• [ASSIGNMENT]:
Within the records below, find each line with the word "layers" and copy it out.

*** RECORDS ***

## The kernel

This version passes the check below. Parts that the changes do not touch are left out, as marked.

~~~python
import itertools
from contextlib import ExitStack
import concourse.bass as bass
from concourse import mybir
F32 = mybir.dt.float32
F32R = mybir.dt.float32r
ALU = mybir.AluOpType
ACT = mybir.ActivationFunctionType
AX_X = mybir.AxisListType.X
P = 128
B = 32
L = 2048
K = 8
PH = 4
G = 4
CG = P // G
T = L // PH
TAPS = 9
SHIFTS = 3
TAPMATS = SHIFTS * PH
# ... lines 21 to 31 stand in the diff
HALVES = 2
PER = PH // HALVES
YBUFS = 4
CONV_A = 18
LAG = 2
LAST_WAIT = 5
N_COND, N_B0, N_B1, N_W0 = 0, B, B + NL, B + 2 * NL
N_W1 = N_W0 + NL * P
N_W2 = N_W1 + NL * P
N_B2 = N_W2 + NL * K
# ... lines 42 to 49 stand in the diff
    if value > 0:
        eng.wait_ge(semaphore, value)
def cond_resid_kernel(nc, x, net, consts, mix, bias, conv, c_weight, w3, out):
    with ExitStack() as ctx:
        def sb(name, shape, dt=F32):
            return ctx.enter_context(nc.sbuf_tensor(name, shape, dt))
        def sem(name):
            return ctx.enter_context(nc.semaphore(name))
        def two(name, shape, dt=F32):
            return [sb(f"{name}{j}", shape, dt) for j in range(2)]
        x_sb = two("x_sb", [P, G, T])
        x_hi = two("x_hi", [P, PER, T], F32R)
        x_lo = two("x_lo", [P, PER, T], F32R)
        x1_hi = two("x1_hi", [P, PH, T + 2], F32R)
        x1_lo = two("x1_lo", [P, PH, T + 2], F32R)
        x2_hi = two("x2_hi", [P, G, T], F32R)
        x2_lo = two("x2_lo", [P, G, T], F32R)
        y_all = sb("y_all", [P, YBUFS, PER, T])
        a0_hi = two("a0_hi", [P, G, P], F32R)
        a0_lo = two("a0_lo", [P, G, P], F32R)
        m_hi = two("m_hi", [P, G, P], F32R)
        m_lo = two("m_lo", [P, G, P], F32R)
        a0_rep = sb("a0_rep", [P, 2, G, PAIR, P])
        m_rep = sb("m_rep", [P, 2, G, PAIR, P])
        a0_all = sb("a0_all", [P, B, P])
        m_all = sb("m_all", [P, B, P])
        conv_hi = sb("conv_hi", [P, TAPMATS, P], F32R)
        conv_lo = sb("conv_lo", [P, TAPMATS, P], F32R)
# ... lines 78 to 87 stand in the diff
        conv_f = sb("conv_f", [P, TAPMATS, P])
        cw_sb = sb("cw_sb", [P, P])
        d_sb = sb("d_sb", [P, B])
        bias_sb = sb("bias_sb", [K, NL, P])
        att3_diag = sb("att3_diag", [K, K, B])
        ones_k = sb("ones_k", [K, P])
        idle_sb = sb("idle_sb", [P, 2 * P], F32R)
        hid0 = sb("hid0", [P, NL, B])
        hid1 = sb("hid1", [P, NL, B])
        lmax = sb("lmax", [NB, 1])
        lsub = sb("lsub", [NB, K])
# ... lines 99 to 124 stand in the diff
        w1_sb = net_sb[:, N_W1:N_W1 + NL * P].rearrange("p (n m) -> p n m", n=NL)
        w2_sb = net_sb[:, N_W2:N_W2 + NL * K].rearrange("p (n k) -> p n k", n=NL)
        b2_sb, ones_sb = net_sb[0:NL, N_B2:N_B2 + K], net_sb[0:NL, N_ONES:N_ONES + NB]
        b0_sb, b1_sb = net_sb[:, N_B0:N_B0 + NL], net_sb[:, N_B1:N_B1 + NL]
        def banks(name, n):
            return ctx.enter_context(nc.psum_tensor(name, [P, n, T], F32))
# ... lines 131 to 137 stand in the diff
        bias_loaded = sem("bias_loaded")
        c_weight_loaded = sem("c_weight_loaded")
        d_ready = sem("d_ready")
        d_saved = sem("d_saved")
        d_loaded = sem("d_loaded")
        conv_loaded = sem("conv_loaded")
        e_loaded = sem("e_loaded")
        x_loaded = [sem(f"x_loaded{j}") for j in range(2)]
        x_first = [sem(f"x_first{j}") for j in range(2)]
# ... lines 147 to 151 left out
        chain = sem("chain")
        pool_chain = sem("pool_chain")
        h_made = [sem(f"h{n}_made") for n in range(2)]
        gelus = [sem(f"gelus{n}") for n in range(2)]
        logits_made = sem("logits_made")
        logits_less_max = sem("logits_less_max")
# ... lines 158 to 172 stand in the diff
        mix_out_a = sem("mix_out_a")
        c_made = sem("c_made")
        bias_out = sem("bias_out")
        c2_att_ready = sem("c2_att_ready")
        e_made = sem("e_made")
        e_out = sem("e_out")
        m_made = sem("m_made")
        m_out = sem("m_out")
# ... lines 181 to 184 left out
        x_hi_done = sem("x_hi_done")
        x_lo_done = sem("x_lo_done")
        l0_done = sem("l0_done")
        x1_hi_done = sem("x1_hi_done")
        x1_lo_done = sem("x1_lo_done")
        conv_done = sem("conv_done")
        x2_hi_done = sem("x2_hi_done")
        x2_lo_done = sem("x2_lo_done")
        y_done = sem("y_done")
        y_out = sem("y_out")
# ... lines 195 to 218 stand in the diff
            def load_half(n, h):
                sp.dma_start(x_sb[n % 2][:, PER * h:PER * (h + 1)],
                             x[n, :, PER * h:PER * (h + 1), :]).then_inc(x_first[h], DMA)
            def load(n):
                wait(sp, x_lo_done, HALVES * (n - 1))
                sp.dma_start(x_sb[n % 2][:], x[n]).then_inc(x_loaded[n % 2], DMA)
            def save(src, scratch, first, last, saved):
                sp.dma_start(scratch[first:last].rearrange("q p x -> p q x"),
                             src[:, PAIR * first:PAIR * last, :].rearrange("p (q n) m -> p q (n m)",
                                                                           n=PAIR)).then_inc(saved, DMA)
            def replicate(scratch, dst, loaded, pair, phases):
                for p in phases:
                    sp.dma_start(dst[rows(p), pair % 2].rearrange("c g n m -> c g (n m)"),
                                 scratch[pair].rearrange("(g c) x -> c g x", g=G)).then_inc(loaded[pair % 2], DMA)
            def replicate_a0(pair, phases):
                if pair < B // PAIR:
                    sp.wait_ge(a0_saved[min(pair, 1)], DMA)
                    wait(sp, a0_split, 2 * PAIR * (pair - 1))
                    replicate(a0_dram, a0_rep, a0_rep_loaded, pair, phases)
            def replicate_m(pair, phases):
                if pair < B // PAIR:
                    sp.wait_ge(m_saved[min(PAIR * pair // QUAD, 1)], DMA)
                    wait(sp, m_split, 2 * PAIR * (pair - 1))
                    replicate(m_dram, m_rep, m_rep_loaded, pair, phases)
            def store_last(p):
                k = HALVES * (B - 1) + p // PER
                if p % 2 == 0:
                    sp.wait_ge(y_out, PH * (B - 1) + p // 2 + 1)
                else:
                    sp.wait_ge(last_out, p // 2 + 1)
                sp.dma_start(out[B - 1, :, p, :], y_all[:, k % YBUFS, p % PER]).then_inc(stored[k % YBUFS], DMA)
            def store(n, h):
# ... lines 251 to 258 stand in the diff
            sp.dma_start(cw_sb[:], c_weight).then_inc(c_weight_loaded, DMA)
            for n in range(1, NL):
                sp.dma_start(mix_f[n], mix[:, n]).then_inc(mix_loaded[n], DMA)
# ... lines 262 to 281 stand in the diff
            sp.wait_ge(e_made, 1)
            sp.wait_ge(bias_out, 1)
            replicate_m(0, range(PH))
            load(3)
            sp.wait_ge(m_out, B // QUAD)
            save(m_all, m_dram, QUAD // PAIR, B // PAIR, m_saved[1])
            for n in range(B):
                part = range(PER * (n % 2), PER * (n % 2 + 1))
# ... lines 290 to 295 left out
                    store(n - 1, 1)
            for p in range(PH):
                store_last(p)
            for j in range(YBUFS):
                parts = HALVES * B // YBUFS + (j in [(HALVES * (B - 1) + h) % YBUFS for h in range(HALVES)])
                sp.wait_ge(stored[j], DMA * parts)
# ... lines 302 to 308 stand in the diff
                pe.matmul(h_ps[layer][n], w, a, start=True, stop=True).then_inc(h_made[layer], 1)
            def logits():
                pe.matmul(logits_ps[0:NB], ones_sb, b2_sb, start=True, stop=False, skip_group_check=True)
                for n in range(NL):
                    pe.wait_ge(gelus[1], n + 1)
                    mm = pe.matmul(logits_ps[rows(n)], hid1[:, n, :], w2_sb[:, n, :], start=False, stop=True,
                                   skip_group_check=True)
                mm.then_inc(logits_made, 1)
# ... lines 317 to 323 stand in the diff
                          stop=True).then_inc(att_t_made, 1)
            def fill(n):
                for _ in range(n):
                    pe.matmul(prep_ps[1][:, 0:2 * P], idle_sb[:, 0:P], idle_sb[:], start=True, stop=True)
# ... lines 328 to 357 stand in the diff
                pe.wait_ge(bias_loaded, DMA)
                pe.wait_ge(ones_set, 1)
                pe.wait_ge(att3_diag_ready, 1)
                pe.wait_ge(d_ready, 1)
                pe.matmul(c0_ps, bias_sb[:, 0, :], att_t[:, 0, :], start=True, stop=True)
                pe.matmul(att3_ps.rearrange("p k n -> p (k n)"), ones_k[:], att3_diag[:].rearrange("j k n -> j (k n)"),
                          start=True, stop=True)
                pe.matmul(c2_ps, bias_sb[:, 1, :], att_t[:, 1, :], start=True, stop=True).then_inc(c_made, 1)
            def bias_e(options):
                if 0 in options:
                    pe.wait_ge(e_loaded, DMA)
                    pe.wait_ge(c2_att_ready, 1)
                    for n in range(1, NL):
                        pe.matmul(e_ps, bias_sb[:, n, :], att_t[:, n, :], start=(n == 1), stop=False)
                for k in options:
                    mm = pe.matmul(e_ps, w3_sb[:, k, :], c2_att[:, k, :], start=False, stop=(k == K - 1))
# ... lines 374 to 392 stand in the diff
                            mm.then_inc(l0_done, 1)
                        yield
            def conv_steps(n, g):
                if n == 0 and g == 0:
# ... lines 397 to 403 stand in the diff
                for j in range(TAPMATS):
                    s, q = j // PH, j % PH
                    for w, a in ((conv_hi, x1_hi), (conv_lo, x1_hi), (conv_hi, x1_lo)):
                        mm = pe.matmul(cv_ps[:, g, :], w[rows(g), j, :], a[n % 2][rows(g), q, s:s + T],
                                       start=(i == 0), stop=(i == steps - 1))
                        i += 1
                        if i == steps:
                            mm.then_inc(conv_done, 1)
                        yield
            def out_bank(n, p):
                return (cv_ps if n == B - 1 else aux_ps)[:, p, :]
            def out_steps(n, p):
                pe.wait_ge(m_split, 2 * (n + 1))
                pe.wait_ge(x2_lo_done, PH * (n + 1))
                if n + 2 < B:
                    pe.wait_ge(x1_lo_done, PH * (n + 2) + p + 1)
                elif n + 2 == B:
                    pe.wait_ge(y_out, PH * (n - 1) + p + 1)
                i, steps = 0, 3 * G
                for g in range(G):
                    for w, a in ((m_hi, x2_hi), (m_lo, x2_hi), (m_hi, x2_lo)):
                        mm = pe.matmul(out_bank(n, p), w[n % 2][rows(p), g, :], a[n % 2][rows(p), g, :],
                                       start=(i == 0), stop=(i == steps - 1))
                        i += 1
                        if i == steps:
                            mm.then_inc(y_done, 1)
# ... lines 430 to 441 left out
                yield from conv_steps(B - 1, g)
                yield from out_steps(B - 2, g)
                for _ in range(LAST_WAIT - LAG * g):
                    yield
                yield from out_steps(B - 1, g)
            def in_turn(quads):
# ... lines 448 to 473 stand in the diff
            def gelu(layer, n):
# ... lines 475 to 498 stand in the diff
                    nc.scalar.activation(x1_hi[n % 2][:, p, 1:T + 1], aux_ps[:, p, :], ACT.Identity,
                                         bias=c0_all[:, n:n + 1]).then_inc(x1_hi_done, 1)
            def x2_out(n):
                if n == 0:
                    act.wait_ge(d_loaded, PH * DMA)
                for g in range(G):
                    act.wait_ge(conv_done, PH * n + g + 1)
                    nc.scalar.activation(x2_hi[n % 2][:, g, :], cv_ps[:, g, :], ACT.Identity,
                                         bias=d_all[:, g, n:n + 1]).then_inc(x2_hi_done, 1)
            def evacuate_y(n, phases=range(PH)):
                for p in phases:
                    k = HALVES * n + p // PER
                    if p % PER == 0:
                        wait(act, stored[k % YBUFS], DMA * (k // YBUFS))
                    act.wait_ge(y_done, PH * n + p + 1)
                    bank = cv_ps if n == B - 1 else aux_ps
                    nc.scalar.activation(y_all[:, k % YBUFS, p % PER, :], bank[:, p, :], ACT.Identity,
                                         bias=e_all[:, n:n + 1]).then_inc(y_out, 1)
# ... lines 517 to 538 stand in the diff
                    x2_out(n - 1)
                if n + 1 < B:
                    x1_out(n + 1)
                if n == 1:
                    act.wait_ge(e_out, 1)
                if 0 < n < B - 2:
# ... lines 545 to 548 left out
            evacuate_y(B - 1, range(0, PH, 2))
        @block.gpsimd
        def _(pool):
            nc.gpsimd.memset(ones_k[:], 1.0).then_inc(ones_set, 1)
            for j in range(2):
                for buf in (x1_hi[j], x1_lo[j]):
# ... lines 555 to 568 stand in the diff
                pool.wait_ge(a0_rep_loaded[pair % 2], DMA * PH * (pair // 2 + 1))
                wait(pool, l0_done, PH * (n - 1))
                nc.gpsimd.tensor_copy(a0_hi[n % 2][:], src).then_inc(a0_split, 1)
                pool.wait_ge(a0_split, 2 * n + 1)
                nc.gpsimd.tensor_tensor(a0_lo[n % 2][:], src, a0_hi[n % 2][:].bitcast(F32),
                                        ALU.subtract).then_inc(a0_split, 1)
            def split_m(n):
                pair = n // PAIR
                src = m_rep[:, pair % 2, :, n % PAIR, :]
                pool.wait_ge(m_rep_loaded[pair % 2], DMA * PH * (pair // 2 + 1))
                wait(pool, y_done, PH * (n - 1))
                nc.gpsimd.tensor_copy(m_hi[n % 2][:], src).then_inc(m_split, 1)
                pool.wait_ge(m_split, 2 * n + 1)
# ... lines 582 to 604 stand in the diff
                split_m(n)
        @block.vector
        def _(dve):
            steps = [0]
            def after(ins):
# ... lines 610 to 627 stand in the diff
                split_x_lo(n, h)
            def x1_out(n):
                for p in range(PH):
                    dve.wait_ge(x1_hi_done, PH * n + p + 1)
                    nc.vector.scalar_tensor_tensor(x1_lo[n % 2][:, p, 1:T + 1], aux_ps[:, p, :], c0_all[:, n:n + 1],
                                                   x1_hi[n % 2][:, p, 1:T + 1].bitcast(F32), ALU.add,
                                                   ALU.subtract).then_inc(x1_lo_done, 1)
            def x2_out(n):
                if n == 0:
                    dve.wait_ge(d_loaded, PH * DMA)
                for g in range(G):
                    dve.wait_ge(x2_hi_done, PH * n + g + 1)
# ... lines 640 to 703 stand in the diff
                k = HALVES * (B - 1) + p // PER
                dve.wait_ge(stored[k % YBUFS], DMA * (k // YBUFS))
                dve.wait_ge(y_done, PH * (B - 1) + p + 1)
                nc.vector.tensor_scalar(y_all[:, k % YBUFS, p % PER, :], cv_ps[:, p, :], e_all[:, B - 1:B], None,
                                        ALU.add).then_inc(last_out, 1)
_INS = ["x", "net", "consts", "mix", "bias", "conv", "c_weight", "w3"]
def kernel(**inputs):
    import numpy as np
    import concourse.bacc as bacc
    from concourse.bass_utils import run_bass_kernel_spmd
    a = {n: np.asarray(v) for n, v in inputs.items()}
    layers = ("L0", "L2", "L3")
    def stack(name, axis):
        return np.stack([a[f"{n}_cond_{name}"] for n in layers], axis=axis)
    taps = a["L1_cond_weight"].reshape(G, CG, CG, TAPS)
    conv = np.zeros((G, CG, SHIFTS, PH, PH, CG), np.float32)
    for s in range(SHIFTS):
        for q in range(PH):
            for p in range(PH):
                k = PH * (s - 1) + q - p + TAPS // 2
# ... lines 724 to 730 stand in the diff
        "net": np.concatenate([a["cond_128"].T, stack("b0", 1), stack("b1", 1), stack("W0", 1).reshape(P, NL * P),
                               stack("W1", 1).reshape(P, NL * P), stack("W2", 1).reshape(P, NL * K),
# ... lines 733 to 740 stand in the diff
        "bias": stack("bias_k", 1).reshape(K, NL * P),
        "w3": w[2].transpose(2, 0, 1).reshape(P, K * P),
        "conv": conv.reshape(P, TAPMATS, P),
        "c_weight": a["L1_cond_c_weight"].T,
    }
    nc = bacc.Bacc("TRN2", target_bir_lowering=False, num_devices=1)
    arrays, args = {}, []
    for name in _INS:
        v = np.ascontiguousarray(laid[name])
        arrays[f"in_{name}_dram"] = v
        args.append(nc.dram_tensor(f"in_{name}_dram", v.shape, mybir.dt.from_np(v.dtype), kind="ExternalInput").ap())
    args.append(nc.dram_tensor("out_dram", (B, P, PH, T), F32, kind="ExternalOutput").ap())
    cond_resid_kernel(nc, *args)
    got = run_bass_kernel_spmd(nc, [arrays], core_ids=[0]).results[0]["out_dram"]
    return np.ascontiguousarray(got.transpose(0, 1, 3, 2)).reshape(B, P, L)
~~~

*** End of RECORDS ***

• [RESULT OF THE TASK]:
    layers = ("L0", "L2", "L3")
        return np.stack([a[f"{n}_cond_{name}"] for n in layers], axis=axis)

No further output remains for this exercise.